Если понимать «культуру»
в самом общем смысле как совокупность продуктов материального и духовного
творчества людей, то такое понимание оказывается неразрывно связанным с
понятием «опыт». В самом деле, культура — это определенный опыт
деятельности людей, который передается от одного поколения к другому, развиваясь
и обогащаясь. Социально значимые формы жизнедеятельности людей закрепляются в
самых разнообразных формах — в стереотипах и нормах поведения, обычаях, приемах
и способах действий. Не менее важны и вещественные формы социально значимого
опыта — орудия и продукты труда, различные инженерные, архитектурные сооружения.
Еще одной существенной формой воплощения социально значимого опыта является
язык в самом широком его понимании. Язык фиксирует опыт деятельности людей в
своем словарном фонде и грамматике. Однако, как мы увидим позже, роль языка не
сводится только к фиксации. Он выполняет более важные функции, будучи одним из
наиболее существенных элементов межчеловеческих связей.
Социально значимый опыт, передаваясь
от поколения к поколению, определяет, порой очень жестко, поведение людей.

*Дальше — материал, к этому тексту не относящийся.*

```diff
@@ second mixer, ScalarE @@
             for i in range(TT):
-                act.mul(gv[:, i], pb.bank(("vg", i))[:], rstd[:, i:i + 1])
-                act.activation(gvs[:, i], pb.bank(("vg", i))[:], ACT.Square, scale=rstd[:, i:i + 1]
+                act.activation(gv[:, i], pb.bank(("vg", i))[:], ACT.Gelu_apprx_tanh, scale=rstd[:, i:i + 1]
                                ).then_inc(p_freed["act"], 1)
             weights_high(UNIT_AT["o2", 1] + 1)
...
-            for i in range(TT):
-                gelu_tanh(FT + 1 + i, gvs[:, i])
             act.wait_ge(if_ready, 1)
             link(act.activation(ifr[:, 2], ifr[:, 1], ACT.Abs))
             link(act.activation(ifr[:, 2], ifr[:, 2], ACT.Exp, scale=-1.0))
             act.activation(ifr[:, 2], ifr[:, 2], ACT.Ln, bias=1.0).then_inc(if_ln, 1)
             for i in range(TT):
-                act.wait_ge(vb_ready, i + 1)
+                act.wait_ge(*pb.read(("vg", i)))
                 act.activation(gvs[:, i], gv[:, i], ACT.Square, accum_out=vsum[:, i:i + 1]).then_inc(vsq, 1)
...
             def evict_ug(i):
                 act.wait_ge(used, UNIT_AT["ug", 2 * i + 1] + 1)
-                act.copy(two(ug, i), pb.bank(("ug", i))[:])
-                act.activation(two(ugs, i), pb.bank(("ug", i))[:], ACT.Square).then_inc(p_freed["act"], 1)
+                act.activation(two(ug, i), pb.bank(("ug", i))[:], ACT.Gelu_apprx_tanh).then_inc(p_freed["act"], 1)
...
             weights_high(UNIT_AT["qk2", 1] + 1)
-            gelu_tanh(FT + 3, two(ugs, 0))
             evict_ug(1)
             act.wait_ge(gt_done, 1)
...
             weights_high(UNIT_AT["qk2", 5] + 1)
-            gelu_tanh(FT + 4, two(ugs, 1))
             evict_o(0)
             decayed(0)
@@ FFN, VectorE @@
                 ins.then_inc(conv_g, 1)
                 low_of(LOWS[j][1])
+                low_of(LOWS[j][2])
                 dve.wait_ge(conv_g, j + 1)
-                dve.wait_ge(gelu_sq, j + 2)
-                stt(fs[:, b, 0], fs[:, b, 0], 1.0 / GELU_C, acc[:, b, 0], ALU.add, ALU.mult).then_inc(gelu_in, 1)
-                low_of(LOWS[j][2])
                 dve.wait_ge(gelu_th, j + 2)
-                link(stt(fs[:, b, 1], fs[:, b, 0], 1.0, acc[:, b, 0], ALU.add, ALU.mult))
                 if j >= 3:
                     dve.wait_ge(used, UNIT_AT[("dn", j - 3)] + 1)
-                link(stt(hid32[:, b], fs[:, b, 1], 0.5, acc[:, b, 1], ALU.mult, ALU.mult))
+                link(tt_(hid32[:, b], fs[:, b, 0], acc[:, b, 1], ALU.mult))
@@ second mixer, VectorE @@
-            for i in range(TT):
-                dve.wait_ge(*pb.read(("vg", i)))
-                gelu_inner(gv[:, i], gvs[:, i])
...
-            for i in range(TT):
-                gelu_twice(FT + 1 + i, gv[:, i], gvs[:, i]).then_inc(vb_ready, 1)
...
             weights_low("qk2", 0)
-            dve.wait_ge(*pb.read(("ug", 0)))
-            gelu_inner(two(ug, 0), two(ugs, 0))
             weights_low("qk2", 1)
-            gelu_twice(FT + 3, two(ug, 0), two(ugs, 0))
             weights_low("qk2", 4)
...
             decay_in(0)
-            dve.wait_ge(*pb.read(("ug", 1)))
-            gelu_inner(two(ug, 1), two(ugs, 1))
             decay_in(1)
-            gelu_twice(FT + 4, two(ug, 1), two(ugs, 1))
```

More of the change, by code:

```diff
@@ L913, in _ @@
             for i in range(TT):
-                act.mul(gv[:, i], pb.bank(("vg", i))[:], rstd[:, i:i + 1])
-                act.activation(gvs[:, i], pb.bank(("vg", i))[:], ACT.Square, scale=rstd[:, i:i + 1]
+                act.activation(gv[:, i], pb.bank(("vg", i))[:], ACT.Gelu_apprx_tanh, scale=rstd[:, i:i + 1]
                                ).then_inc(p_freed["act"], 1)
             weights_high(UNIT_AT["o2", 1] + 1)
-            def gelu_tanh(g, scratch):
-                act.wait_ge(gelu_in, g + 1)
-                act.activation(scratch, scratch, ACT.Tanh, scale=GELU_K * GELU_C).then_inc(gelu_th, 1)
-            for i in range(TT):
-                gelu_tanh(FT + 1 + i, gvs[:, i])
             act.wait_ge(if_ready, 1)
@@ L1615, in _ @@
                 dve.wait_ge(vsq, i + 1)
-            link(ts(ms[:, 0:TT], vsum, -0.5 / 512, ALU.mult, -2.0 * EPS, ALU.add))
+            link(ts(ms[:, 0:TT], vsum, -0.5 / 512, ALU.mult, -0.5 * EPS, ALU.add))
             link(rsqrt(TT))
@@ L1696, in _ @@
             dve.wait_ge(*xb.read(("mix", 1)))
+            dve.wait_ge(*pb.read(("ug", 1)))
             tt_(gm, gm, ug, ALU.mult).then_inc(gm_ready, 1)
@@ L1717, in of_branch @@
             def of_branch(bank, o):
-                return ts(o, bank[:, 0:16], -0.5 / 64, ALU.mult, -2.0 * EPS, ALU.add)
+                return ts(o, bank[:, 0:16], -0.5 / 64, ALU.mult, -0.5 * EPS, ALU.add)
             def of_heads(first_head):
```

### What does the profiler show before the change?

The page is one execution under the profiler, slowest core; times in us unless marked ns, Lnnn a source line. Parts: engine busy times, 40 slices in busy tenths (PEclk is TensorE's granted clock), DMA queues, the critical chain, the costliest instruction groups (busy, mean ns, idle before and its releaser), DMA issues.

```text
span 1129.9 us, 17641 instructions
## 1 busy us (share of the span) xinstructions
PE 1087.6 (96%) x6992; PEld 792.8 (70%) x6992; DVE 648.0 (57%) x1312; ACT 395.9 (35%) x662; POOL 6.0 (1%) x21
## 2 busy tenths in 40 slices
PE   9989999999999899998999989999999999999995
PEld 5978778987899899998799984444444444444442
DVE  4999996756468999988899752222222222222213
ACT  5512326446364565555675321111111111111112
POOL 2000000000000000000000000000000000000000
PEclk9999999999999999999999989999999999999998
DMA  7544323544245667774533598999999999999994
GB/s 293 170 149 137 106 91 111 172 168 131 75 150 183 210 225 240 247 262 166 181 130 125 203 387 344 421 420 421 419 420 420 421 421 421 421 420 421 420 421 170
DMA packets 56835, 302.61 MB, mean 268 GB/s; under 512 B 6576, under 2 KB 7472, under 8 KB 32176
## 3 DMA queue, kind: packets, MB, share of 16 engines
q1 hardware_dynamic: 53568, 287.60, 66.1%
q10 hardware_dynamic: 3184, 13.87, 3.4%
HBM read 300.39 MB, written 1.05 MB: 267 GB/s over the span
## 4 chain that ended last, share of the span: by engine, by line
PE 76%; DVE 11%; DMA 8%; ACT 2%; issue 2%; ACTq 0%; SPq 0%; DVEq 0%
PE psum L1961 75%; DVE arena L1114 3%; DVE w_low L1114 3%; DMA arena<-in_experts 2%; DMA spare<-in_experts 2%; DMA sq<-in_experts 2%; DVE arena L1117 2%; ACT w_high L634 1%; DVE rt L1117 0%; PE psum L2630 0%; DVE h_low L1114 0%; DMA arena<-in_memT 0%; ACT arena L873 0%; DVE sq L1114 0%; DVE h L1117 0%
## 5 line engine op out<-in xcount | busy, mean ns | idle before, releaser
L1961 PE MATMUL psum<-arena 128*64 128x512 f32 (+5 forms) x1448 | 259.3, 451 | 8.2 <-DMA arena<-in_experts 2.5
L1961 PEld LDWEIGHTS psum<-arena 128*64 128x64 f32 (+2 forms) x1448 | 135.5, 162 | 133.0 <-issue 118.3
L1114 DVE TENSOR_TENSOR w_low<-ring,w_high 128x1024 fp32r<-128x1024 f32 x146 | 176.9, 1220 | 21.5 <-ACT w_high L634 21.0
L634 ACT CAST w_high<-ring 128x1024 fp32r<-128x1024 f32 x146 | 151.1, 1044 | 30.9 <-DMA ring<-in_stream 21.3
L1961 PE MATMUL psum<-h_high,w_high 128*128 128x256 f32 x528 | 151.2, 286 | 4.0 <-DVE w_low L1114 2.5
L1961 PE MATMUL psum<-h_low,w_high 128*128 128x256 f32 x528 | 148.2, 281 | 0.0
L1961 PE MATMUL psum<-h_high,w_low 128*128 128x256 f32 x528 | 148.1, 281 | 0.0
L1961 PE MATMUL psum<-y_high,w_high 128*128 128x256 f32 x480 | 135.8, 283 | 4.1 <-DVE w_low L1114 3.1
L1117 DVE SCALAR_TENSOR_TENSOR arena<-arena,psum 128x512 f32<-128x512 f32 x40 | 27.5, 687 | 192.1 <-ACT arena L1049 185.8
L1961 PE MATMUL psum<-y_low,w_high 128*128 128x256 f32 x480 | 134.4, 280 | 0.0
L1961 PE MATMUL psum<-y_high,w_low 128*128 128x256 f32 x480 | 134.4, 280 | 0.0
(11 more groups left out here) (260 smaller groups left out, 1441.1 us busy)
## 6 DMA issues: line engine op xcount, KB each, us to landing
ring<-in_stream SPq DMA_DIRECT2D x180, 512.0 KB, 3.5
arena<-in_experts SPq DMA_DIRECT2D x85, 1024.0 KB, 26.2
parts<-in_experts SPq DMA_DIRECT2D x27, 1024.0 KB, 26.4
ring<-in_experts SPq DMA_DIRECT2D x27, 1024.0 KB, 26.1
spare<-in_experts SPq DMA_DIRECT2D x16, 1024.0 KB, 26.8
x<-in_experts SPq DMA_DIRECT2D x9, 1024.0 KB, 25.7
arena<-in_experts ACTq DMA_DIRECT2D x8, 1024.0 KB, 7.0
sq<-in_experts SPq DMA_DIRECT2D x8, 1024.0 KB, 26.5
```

Каждый
человек, овладевший культурным богатством, накопленным предшествующими
поколениями, делает этот опыт своеобразной программой собственного поведения. Разумеется,
можно говорить о запрограммированности поведения не только человека, но и
животных. Прежде всего, следует подчеркнуть генетическую запрограммированность
структуры и характера развития организма животных. А это означает, что
поведение животных наследственно предопределено. Конечно же, из этого отнюдь не
следует, что животные в своем поведении руководствуются только безусловными
рефлексами: ведь тогда ни одно животное не смогло бы выжить в постоянно
меняющейся окружающей среде. Целый ряд форм поведения животных является
индивидуально приобретенным, т.е. основывается на условных рефлексах. В
частности, хорошо известно, что у высших млекопитающих распространены
подражание и обучение, которые обеспечивают передачу навыков поведения от
взрослых особей к детенышам. Показ, пример и подражание — вот суть усвоения
чужого опыта у животных, причем этот процесс является внегенетическим. Можно ли
это назвать культурой? Очевидно, нет, и вот почему.
Дело в том, что хотя в животном
мире и существуют небиологические, внегенетические формы передачи опыта от
одной особи к другой, сам этот опыт не может быть закреплен с помощью каких-либо
средств, отличных от биологических. Иными словами, животные не создают никаких
особых материальных объектов и структур, с помощью которых передавался бы
накопленный опыт. Животные, относящиеся к одному виду, ведут себя, в сущности, одинаково.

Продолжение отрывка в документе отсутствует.